• [Work instructions] Which of the lines below contain the string "axis"? Copy each one.
******
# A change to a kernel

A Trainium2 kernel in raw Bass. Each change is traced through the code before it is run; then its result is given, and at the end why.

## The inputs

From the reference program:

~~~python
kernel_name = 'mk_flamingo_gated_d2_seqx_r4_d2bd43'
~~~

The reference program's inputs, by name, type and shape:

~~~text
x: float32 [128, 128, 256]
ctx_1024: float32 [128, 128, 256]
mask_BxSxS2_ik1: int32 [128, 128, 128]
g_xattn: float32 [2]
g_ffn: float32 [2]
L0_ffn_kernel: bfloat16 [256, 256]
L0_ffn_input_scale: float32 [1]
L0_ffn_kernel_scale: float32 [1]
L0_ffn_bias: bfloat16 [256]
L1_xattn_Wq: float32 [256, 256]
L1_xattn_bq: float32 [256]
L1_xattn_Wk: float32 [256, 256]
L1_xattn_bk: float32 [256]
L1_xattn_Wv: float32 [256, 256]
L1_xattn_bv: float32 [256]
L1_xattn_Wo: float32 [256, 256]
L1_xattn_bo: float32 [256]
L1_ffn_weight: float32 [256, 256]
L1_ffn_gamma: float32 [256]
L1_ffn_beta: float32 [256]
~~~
******
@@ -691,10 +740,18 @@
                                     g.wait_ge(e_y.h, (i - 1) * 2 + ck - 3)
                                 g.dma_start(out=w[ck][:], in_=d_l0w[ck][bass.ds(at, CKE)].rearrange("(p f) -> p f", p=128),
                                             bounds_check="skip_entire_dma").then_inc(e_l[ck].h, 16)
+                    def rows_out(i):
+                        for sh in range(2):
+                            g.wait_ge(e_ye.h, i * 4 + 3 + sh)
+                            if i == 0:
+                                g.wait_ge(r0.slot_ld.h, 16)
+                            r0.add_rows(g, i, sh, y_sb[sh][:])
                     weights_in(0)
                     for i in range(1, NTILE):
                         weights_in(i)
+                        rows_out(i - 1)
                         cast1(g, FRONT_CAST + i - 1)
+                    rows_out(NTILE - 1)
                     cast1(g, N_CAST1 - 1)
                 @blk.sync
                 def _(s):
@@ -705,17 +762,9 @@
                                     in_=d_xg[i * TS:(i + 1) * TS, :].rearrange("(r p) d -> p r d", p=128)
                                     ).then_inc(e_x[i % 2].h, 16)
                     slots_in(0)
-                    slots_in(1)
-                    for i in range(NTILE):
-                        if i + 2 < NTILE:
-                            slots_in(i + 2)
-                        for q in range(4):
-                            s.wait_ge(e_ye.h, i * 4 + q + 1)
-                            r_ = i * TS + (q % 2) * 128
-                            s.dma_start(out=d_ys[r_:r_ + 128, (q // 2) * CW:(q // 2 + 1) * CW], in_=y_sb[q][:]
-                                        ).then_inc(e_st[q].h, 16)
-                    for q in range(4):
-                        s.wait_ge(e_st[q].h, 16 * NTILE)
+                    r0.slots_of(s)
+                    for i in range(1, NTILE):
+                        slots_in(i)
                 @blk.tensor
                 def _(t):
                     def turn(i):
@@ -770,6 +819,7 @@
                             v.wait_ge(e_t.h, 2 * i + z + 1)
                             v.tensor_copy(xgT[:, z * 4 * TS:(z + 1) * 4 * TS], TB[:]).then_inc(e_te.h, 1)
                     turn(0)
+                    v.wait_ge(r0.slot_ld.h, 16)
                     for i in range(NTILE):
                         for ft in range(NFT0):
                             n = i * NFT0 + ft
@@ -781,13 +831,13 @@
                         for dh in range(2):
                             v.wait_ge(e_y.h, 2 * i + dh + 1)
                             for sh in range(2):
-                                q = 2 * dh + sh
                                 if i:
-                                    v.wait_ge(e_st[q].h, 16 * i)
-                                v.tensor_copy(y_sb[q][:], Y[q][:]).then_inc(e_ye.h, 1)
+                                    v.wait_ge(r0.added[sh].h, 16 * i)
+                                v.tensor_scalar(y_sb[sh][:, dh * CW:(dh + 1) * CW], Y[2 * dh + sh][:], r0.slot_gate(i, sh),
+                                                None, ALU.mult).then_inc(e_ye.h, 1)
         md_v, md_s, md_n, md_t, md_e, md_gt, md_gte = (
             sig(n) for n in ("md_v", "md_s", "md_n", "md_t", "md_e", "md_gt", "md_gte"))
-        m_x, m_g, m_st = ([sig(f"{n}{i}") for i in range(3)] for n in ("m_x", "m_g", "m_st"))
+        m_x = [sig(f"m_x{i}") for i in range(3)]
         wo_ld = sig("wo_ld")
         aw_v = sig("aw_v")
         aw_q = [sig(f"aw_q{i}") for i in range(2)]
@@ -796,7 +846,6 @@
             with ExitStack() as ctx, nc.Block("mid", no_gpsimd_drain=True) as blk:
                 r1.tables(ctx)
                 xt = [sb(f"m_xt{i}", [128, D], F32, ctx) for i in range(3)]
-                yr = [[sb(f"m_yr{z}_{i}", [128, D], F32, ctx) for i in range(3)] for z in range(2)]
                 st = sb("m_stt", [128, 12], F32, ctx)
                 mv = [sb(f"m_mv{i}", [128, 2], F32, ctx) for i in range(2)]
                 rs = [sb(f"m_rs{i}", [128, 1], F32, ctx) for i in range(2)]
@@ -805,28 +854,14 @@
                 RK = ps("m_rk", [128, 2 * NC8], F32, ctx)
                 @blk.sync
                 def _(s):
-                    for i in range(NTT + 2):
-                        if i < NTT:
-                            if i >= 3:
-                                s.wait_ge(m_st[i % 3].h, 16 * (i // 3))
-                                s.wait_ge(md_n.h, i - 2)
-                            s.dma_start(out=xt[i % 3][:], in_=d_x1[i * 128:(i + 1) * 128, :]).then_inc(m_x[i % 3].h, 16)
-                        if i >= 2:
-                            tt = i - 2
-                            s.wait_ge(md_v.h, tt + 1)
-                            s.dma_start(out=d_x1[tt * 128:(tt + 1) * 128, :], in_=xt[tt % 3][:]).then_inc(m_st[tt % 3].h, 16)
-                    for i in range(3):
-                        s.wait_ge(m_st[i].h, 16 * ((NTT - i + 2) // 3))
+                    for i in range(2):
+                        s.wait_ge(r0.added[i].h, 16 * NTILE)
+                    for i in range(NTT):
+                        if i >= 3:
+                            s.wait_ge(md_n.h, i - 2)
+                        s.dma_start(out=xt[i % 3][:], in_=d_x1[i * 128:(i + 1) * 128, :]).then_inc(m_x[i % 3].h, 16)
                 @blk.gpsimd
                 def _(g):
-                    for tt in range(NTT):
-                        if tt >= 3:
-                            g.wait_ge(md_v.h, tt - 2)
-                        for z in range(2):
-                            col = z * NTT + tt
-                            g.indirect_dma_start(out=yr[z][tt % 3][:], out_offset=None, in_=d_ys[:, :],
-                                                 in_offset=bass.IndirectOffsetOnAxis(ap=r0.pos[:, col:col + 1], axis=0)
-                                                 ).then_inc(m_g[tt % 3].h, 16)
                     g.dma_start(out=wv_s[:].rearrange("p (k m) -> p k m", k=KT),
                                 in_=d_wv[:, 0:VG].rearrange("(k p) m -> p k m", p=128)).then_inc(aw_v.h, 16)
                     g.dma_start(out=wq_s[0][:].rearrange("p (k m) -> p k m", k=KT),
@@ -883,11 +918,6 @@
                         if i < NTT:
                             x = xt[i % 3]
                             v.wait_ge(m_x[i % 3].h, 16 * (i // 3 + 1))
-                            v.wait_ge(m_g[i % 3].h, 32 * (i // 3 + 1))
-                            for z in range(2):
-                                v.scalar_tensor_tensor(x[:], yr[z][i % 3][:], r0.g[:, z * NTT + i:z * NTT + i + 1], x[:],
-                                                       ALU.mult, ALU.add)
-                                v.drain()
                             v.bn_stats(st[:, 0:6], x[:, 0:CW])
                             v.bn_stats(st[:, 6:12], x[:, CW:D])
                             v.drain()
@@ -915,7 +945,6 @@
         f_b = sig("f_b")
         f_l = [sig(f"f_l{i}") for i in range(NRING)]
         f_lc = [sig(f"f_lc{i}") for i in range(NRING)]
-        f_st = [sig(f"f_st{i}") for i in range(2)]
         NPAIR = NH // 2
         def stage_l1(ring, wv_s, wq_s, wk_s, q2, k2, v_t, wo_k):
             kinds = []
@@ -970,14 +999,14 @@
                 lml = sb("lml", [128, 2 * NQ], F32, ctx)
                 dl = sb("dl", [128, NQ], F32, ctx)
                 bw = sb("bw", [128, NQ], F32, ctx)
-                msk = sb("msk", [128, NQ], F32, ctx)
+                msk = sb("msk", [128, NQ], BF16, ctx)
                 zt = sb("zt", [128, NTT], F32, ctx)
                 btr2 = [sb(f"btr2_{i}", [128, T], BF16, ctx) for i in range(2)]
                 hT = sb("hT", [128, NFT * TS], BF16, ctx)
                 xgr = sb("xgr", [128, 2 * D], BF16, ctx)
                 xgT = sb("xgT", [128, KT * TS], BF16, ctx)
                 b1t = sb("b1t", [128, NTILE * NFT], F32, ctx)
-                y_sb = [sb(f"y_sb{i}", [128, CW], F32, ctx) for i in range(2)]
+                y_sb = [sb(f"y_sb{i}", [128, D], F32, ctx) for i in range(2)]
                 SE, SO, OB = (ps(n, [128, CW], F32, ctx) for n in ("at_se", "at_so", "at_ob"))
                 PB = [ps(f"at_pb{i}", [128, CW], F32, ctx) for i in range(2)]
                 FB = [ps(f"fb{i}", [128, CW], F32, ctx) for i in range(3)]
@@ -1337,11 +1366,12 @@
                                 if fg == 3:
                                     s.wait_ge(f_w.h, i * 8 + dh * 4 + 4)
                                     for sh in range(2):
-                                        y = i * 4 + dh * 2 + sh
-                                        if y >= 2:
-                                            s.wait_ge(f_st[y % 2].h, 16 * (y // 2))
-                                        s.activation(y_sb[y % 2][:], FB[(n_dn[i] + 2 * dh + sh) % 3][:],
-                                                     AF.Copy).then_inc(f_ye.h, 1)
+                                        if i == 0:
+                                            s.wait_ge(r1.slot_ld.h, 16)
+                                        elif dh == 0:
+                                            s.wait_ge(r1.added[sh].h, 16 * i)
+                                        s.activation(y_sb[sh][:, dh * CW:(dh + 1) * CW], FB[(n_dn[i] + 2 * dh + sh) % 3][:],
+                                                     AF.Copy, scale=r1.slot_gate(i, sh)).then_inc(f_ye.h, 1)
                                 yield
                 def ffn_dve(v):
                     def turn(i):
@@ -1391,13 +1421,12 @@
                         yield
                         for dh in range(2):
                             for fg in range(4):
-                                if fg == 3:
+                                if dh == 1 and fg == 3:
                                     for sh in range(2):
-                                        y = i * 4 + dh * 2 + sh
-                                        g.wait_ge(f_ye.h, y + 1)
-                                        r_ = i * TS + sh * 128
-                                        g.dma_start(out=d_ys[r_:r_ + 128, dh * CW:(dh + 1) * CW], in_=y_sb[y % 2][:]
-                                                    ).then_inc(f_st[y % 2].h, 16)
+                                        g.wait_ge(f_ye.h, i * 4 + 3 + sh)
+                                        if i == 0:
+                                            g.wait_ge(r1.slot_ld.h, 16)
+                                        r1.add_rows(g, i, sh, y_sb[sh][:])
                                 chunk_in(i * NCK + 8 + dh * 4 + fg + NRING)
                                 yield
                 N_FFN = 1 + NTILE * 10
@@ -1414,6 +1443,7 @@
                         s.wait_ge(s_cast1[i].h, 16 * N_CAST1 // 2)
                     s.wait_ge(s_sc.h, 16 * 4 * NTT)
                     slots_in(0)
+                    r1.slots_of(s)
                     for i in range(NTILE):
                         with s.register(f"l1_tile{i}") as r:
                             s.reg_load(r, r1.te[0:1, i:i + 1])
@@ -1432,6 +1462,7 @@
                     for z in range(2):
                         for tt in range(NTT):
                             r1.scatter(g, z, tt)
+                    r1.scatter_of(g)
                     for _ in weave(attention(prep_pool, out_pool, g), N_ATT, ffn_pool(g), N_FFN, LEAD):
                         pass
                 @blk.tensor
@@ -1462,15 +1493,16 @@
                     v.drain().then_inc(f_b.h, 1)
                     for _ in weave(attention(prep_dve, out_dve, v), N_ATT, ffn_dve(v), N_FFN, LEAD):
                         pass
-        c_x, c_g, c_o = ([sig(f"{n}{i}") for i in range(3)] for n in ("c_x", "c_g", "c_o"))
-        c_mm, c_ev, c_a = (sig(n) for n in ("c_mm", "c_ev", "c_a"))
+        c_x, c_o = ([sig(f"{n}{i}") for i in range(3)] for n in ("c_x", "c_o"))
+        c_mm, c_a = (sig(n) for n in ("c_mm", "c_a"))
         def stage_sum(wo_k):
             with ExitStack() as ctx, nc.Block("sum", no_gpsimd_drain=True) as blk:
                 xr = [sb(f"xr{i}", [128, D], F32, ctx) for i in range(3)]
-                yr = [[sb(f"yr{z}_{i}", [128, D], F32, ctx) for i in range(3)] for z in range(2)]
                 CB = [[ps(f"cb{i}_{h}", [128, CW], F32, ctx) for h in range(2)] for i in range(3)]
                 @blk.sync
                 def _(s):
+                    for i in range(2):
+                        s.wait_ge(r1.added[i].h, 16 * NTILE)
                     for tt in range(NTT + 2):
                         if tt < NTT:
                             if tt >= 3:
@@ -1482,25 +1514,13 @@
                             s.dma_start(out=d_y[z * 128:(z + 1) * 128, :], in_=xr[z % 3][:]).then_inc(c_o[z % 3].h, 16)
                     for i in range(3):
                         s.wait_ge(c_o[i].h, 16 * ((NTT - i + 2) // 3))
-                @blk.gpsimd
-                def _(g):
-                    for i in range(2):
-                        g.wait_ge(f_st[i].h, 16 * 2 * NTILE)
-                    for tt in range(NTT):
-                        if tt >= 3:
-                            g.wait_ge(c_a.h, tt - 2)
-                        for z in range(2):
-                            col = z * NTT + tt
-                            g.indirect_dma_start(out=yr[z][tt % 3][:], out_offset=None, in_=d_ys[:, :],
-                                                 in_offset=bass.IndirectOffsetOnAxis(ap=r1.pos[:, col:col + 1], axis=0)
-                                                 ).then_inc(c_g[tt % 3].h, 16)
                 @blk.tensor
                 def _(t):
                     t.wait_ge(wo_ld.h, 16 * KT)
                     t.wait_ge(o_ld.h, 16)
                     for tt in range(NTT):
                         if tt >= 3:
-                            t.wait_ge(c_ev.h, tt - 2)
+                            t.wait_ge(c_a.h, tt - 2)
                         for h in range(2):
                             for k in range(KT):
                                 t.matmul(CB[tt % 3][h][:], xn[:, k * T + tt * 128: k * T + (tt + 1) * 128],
******
• [Result of the exercise]
-                                                 in_offset=bass.IndirectOffsetOnAxis(ap=r0.pos[:, col:col + 1], axis=0)
-                                                 in_offset=bass.IndirectOffsetOnAxis(ap=r1.pos[:, col:col + 1], axis=0)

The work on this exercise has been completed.